I miss grad school. I was only a grad student for about six months before I realized that it was impeding my focus (I have a tendency to spread myself a bit too thin) and yet I miss it tremendously.
The grad school experience varies widely by discipline and by advisor (and by student, I assume–grad school generally only works for people who are self-motivated). I was incredibly fortunate, however–my experience was one of limitless experimentation and learning (thanks mostly to my advisor, who gave me the ideal balance of guidance and autonomy). I was basically free to explore any idea I wanted, with the assumption that it would eventually lead back to my area of research in antennas, which was (in broad terms) applying math and computer science advancements from image processing to the field of antenna measurement. (Of course, I dropped out before I even came close to publishing said research, so I managed to avoid most of the hard parts of grad school; I know that a lot of my friends wouldn’t describe the process in such glowing terms.)

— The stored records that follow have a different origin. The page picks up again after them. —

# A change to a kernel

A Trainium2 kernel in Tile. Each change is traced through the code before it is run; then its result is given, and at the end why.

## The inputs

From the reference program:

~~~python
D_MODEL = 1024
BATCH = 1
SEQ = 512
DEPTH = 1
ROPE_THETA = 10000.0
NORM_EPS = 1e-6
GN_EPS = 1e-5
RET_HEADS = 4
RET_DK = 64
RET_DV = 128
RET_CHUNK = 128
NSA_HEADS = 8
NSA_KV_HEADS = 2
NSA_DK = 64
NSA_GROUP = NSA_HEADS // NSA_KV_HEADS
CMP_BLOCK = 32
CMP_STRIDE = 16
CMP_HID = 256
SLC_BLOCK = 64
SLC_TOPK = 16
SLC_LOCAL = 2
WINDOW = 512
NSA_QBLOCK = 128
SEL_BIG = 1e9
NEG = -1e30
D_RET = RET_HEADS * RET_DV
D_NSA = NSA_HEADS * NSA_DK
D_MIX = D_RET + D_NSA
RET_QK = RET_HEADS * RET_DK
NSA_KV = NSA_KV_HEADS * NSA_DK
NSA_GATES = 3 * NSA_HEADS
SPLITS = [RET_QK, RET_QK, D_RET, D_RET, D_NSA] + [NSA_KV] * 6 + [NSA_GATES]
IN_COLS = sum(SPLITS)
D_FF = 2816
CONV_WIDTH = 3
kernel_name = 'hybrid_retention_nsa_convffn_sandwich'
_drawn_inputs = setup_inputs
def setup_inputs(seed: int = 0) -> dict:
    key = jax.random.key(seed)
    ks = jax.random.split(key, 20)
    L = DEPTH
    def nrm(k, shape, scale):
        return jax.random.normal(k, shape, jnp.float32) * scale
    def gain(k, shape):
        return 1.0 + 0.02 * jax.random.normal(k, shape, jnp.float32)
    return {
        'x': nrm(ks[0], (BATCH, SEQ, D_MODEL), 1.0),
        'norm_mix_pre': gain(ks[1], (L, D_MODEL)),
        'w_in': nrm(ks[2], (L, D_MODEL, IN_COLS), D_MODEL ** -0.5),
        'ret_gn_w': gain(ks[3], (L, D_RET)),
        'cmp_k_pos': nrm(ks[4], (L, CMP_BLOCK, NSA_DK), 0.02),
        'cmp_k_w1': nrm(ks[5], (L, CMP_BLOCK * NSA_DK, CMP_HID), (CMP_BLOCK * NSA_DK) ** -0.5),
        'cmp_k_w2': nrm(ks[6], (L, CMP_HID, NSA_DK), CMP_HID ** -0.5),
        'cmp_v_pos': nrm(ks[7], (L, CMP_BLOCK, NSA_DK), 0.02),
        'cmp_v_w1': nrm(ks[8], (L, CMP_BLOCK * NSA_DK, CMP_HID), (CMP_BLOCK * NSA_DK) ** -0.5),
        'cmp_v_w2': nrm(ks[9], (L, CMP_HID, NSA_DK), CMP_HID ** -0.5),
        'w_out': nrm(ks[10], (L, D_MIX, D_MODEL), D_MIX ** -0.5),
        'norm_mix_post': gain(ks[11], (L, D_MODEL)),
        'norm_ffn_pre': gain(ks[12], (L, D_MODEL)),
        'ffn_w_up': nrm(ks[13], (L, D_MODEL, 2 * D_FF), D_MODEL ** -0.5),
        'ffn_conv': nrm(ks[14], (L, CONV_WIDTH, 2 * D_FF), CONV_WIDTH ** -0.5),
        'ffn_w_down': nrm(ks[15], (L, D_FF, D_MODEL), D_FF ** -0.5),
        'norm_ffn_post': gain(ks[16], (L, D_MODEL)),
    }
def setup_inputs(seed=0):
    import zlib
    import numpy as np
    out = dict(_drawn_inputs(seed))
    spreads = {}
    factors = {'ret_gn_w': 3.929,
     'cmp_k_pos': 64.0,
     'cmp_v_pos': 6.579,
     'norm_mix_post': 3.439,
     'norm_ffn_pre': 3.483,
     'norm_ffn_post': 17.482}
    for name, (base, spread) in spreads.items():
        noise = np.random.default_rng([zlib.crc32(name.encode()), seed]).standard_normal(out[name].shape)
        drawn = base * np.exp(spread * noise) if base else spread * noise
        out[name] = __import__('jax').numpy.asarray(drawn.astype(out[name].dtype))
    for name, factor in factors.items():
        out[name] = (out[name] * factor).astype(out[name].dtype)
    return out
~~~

Anyway, it recently occurred to me that the part of grad school I really miss (besides my advisor, and generally being around so many smart people all day) doesn’t require being in school. There’s nothing stopping me from studying problems, reviewing other people’s research, and writing about what I find. So I started thinking about research-level problems. One area that interests me is the field of mobile ad-hoc networks (MANETs), ie. computer networks composed of mobile nodes. MANETs are interesting because the topology of the network is far more dynamic than in traditional computer networks (ie. it’s harder for nodes in the network to manage routes to the other nodes). An easy way to get around that problem is simply using a managed network; for example smart phones form a mobile network but they’re not ad-hoc because they rely on the telecom carriers’ networks. However, there are cases where managed networks are not an option (eg. underground mines or caves–see below) or not convenient (consider densely populated urban areas that already experience heavy radio interference).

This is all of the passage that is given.